The ASDD profiler was introduced in Continuous Compliance version 9.0, and represents the future direction for sensitive data discovery. It offers a number of advantages as compared to the legacy profiler, but currently has some limitations as well.
The introduction of the ASDD profiler does not make any changes to the legacy profiler. Existing profiling jobs should continue to function as they have in the past.
The ASDD profiler currently supports the following:
JSON files (not available for the legacy profiler)
The ASDD profiler uses classifiers rather than search and type expressions. Classifiers support more features and configuration options than expressions.
The LIST classifier framework is new and has no equivalent functionality in the legacy profiler.
The TYPE classifier framework uses standard Java SQLType values to identify data types, which should provide broad support for type detection across all database variants.
The PATH classifier supports exact matching and can be configured to consider table name in addition to column name when matching.
The REGEX classifier supports the following checksums for data-level recognition:
a. LUHN: Luhn checksum for credit card numbers.

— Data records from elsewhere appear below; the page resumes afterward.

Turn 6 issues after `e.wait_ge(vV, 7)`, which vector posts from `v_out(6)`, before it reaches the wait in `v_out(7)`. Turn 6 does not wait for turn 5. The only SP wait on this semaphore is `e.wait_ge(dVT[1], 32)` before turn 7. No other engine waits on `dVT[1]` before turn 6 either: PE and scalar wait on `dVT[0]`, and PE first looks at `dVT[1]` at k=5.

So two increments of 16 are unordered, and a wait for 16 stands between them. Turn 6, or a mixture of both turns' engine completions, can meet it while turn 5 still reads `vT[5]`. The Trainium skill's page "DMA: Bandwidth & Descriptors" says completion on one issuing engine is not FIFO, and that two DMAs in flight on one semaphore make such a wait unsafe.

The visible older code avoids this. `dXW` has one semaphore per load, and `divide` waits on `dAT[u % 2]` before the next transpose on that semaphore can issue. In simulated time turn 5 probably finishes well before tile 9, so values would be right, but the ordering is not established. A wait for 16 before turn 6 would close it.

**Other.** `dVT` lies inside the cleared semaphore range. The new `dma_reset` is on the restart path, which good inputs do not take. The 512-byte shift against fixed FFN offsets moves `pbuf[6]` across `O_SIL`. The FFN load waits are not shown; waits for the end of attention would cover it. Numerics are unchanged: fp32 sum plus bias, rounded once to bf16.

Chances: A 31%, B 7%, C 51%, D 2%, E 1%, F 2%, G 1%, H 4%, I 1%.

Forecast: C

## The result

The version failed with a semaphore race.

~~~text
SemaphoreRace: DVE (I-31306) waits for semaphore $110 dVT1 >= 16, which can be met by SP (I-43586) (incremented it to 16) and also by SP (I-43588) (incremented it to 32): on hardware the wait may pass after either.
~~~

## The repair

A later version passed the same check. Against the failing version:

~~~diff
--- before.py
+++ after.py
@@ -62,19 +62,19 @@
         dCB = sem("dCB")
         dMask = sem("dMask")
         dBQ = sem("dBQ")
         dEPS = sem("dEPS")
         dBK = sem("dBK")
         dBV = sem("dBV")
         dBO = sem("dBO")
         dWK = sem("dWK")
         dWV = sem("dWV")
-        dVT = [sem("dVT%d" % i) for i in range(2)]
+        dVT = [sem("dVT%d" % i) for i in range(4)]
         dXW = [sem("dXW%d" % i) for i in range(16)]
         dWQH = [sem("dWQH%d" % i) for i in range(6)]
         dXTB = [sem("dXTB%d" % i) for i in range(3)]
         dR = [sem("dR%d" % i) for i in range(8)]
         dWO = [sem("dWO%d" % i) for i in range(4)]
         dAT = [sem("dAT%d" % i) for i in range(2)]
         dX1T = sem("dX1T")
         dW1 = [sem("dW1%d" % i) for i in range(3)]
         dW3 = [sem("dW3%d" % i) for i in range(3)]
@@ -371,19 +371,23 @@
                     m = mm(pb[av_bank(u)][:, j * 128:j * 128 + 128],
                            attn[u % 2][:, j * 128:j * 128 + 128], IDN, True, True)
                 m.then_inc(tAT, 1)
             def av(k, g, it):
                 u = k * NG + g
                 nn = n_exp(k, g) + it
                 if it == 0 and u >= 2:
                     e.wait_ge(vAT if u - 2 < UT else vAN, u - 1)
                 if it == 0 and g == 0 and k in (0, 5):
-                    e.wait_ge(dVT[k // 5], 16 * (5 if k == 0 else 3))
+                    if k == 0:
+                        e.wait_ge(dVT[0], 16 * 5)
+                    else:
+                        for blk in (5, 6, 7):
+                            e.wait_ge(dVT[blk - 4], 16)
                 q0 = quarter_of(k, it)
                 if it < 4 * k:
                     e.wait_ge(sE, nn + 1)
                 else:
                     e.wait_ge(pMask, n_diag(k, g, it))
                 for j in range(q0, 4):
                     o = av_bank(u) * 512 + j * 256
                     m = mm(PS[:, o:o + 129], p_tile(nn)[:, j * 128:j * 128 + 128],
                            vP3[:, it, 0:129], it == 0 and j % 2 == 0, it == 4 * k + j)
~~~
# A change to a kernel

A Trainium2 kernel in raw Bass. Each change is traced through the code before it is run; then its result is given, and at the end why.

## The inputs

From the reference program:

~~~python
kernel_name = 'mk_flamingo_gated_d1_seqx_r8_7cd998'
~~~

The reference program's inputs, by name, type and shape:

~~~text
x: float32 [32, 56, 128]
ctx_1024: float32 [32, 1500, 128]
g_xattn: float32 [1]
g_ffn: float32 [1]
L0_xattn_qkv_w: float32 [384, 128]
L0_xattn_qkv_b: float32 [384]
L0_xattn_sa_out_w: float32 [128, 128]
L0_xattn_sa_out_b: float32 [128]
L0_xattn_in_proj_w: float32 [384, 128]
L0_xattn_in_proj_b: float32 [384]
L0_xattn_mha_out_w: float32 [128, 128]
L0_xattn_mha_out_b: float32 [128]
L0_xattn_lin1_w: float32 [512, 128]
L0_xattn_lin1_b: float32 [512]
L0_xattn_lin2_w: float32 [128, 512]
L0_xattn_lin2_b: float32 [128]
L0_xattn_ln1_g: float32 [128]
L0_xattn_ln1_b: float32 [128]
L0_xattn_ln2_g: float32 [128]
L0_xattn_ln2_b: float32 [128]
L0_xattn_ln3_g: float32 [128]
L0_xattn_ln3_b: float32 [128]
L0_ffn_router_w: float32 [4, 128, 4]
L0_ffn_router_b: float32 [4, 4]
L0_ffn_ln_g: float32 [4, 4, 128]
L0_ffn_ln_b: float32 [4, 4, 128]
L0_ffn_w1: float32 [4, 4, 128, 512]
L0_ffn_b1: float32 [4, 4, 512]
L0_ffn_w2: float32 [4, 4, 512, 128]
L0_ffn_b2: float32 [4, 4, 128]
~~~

b. MOD10_ABA: Modulus 10 checksum for ABA Routing numbers (USA).
c. MOD11_NHS: Modulus 11 checksum for 10-digit NHS (National Health Services) numbers.
d. MOD11_TFN: Modulus 11 checksum for 9-digit TFN (Australian Tax File Numbers).
e. MOD97: Modulus 97 checksum for IBAN (International Bank Account Numbers).
The ASDD profiler provides better matching when the number of rows in a table is less than the target number of rows for profiling, and in general provides more nuanced confidence value in profiling results.
The ASDD profiler attempts to retrieve more data values when a large fraction of the data values for a column are null or empty. The threshold to trigger an additional query is controlled by the application setting ASDD/DefaultNullFilterThreshold.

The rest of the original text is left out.